* Task directions: Please write every entry out again, exactly as it reads below.

* Material shown:
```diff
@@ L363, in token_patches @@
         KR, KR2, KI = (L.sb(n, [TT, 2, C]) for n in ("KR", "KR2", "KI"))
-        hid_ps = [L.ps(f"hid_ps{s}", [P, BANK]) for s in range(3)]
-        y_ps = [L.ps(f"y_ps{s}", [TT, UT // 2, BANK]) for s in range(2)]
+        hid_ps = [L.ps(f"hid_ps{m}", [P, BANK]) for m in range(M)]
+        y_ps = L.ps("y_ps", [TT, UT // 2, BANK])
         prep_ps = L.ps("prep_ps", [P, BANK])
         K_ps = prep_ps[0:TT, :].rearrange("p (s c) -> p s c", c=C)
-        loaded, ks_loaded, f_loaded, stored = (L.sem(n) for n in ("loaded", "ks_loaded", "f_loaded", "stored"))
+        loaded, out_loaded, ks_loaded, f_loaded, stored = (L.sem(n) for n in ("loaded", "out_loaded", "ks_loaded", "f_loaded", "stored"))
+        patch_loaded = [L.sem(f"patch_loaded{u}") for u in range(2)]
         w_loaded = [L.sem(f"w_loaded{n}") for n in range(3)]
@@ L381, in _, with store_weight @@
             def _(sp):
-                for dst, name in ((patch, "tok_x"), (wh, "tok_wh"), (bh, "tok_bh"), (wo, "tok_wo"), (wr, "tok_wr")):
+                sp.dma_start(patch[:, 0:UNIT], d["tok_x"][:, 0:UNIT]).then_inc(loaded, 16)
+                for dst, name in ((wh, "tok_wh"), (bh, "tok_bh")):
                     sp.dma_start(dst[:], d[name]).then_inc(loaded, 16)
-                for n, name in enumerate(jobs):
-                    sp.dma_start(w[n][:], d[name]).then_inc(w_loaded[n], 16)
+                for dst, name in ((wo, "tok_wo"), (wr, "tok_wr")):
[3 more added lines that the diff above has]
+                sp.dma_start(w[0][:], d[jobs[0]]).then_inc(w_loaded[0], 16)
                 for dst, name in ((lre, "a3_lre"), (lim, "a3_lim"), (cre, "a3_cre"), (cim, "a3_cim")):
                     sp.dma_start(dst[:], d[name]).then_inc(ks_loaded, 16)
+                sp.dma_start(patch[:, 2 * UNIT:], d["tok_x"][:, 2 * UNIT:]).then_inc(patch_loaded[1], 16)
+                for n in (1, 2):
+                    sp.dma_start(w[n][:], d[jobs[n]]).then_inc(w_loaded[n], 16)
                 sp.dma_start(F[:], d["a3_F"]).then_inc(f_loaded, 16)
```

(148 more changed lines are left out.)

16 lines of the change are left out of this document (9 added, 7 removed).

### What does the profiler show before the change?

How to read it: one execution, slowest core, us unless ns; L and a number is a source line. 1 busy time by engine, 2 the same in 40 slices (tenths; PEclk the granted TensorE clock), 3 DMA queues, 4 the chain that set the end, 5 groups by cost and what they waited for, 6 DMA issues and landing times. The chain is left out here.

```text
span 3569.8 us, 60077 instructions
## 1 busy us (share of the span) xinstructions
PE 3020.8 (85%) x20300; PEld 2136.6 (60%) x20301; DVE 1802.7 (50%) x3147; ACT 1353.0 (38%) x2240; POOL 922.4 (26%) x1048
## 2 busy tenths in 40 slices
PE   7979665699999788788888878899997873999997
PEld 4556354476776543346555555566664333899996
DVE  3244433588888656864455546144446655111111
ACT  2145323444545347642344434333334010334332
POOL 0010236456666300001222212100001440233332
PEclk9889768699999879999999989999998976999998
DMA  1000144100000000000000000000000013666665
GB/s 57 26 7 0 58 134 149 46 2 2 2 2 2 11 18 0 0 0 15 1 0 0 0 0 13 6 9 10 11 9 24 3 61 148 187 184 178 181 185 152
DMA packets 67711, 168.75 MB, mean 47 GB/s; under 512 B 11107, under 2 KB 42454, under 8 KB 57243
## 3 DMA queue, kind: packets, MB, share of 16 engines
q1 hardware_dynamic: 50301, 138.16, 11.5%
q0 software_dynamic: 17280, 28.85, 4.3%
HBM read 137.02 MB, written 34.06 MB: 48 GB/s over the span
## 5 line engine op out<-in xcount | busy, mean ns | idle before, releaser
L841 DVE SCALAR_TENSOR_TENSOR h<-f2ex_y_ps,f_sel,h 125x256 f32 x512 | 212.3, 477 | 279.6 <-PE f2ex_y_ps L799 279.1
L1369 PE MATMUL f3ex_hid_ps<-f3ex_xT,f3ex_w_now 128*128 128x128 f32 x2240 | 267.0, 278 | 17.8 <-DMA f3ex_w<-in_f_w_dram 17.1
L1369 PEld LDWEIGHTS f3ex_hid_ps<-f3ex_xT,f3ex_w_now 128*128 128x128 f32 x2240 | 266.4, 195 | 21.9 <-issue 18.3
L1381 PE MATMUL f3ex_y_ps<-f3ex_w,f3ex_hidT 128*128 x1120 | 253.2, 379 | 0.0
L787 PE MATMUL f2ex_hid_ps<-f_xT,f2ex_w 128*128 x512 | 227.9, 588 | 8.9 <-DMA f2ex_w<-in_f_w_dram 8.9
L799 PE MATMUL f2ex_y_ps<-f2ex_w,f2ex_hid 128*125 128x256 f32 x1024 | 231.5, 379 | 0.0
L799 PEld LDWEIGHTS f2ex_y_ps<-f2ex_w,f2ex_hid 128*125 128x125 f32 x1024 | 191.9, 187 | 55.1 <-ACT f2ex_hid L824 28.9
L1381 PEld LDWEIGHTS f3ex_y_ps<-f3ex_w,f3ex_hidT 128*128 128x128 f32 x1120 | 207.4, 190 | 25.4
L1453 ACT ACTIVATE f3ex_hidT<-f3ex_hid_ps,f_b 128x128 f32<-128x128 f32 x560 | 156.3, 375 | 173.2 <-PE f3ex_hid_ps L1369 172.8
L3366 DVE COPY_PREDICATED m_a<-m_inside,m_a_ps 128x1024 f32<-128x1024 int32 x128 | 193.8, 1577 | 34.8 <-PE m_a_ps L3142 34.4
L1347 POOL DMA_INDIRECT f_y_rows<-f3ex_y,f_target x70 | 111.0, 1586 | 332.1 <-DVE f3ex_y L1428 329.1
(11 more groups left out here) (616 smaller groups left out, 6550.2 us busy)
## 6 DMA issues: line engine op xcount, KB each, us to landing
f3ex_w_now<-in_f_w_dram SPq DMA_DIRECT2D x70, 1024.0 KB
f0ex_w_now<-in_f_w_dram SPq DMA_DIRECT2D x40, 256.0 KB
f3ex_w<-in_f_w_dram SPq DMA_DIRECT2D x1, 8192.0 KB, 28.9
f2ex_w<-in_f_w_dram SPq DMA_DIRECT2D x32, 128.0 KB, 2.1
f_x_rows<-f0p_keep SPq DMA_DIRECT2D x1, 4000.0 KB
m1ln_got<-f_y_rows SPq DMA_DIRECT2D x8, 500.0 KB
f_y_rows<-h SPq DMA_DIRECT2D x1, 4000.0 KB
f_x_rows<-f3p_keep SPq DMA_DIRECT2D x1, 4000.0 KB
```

* Solution:
```diff
@@ L363, in token_patches @@
         KR, KR2, KI = (L.sb(n, [TT, 2, C]) for n in ("KR", "KR2", "KI"))
-        hid_ps = [L.ps(f"hid_ps{s}", [P, BANK]) for s in range(3)]
-        y_ps = [L.ps(f"y_ps{s}", [TT, UT // 2, BANK]) for s in range(2)]
+        hid_ps = [L.ps(f"hid_ps{m}", [P, BANK]) for m in range(M)]
+        y_ps = L.ps("y_ps", [TT, UT // 2, BANK])
         prep_ps = L.ps("prep_ps", [P, BANK])
         K_ps = prep_ps[0:TT, :].rearrange("p (s c) -> p s c", c=C)
-        loaded, ks_loaded, f_loaded, stored = (L.sem(n) for n in ("loaded", "ks_loaded", "f_loaded", "stored"))
+        loaded, out_loaded, ks_loaded, f_loaded, stored = (L.sem(n) for n in ("loaded", "out_loaded", "ks_loaded", "f_loaded", "stored"))
+        patch_loaded = [L.sem(f"patch_loaded{u}") for u in range(2)]
         w_loaded = [L.sem(f"w_loaded{n}") for n in range(3)]
@@ L381, in _, with store_weight @@
             def _(sp):
-                for dst, name in ((patch, "tok_x"), (wh, "tok_wh"), (bh, "tok_bh"), (wo, "tok_wo"), (wr, "tok_wr")):
+                sp.dma_start(patch[:, 0:UNIT], d["tok_x"][:, 0:UNIT]).then_inc(loaded, 16)
+                for dst, name in ((wh, "tok_wh"), (bh, "tok_bh")):
                     sp.dma_start(dst[:], d[name]).then_inc(loaded, 16)
-                for n, name in enumerate(jobs):
-                    sp.dma_start(w[n][:], d[name]).then_inc(w_loaded[n], 16)
+                for dst, name in ((wo, "tok_wo"), (wr, "tok_wr")):
[3 more added lines that the diff above has]
+                sp.dma_start(w[0][:], d[jobs[0]]).then_inc(w_loaded[0], 16)
                 for dst, name in ((lre, "a3_lre"), (lim, "a3_lim"), (cre, "a3_cre"), (cim, "a3_cim")):
                     sp.dma_start(dst[:], d[name]).then_inc(ks_loaded, 16)
+                sp.dma_start(patch[:, 2 * UNIT:], d["tok_x"][:, 2 * UNIT:]).then_inc(patch_loaded[1], 16)
+                for n in (1, 2):
+                    sp.dma_start(w[n][:], d[jobs[n]]).then_inc(w_loaded[n], 16)
                 sp.dma_start(F[:], d["a3_F"]).then_inc(f_loaded, 16)
```

(148 more changed lines are left out.)

16 lines of the change are left out of this document (9 added, 7 removed).

### What does the profiler show before the change?

How to read it: one execution, slowest core, us unless ns; L and a number is a source line. 1 busy time by engine, 2 the same in 40 slices (tenths; PEclk the granted TensorE clock), 3 DMA queues, 4 the chain that set the end, 5 groups by cost and what they waited for, 6 DMA issues and landing times. The chain is left out here.

```text
span 3569.8 us, 60077 instructions
## 1 busy us (share of the span) xinstructions
PE 3020.8 (85%) x20300; PEld 2136.6 (60%) x20301; DVE 1802.7 (50%) x3147; ACT 1353.0 (38%) x2240; POOL 922.4 (26%) x1048
## 2 busy tenths in 40 slices
PE   7979665699999788788888878899997873999997
PEld 4556354476776543346555555566664333899996
DVE  3244433588888656864455546144446655111111
ACT  2145323444545347642344434333334010334332
POOL 0010236456666300001222212100001440233332
PEclk9889768699999879999999989999998976999998
DMA  1000144100000000000000000000000013666665
GB/s 57 26 7 0 58 134 149 46 2 2 2 2 2 11 18 0 0 0 15 1 0 0 0 0 13 6 9 10 11 9 24 3 61 148 187 184 178 181 185 152
DMA packets 67711, 168.75 MB, mean 47 GB/s; under 512 B 11107, under 2 KB 42454, under 8 KB 57243
## 3 DMA queue, kind: packets, MB, share of 16 engines
q1 hardware_dynamic: 50301, 138.16, 11.5%
q0 software_dynamic: 17280, 28.85, 4.3%
HBM read 137.02 MB, written 34.06 MB: 48 GB/s over the span
## 5 line engine op out<-in xcount | busy, mean ns | idle before, releaser
L841 DVE SCALAR_TENSOR_TENSOR h<-f2ex_y_ps,f_sel,h 125x256 f32 x512 | 212.3, 477 | 279.6 <-PE f2ex_y_ps L799 279.1
L1369 PE MATMUL f3ex_hid_ps<-f3ex_xT,f3ex_w_now 128*128 128x128 f32 x2240 | 267.0, 278 | 17.8 <-DMA f3ex_w<-in_f_w_dram 17.1
L1369 PEld LDWEIGHTS f3ex_hid_ps<-f3ex_xT,f3ex_w_now 128*128 128x128 f32 x2240 | 266.4, 195 | 21.9 <-issue 18.3
L1381 PE MATMUL f3ex_y_ps<-f3ex_w,f3ex_hidT 128*128 x1120 | 253.2, 379 | 0.0
L787 PE MATMUL f2ex_hid_ps<-f_xT,f2ex_w 128*128 x512 | 227.9, 588 | 8.9 <-DMA f2ex_w<-in_f_w_dram 8.9
L799 PE MATMUL f2ex_y_ps<-f2ex_w,f2ex_hid 128*125 128x256 f32 x1024 | 231.5, 379 | 0.0
L799 PEld LDWEIGHTS f2ex_y_ps<-f2ex_w,f2ex_hid 128*125 128x125 f32 x1024 | 191.9, 187 | 55.1 <-ACT f2ex_hid L824 28.9
L1381 PEld LDWEIGHTS f3ex_y_ps<-f3ex_w,f3ex_hidT 128*128 128x128 f32 x1120 | 207.4, 190 | 25.4
L1453 ACT ACTIVATE f3ex_hidT<-f3ex_hid_ps,f_b 128x128 f32<-128x128 f32 x560 | 156.3, 375 | 173.2 <-PE f3ex_hid_ps L1369 172.8
L3366 DVE COPY_PREDICATED m_a<-m_inside,m_a_ps 128x1024 f32<-128x1024 int32 x128 | 193.8, 1577 | 34.8 <-PE m_a_ps L3142 34.4
L1347 POOL DMA_INDIRECT f_y_rows<-f3ex_y,f_target x70 | 111.0, 1586 | 332.1 <-DVE f3ex_y L1428 329.1
(11 more groups left out here) (616 smaller groups left out, 6550.2 us busy)
## 6 DMA issues: line engine op xcount, KB each, us to landing
f3ex_w_now<-in_f_w_dram SPq DMA_DIRECT2D x70, 1024.0 KB
f0ex_w_now<-in_f_w_dram SPq DMA_DIRECT2D x40, 256.0 KB
f3ex_w<-in_f_w_dram SPq DMA_DIRECT2D x1, 8192.0 KB, 28.9
f2ex_w<-in_f_w_dram SPq DMA_DIRECT2D x32, 128.0 KB, 2.1
f_x_rows<-f0p_keep SPq DMA_DIRECT2D x1, 4000.0 KB
m1ln_got<-f_y_rows SPq DMA_DIRECT2D x8, 500.0 KB
f_y_rows<-h SPq DMA_DIRECT2D x1, 4000.0 KB
f_x_rows<-f3p_keep SPq DMA_DIRECT2D x1, 4000.0 KB
```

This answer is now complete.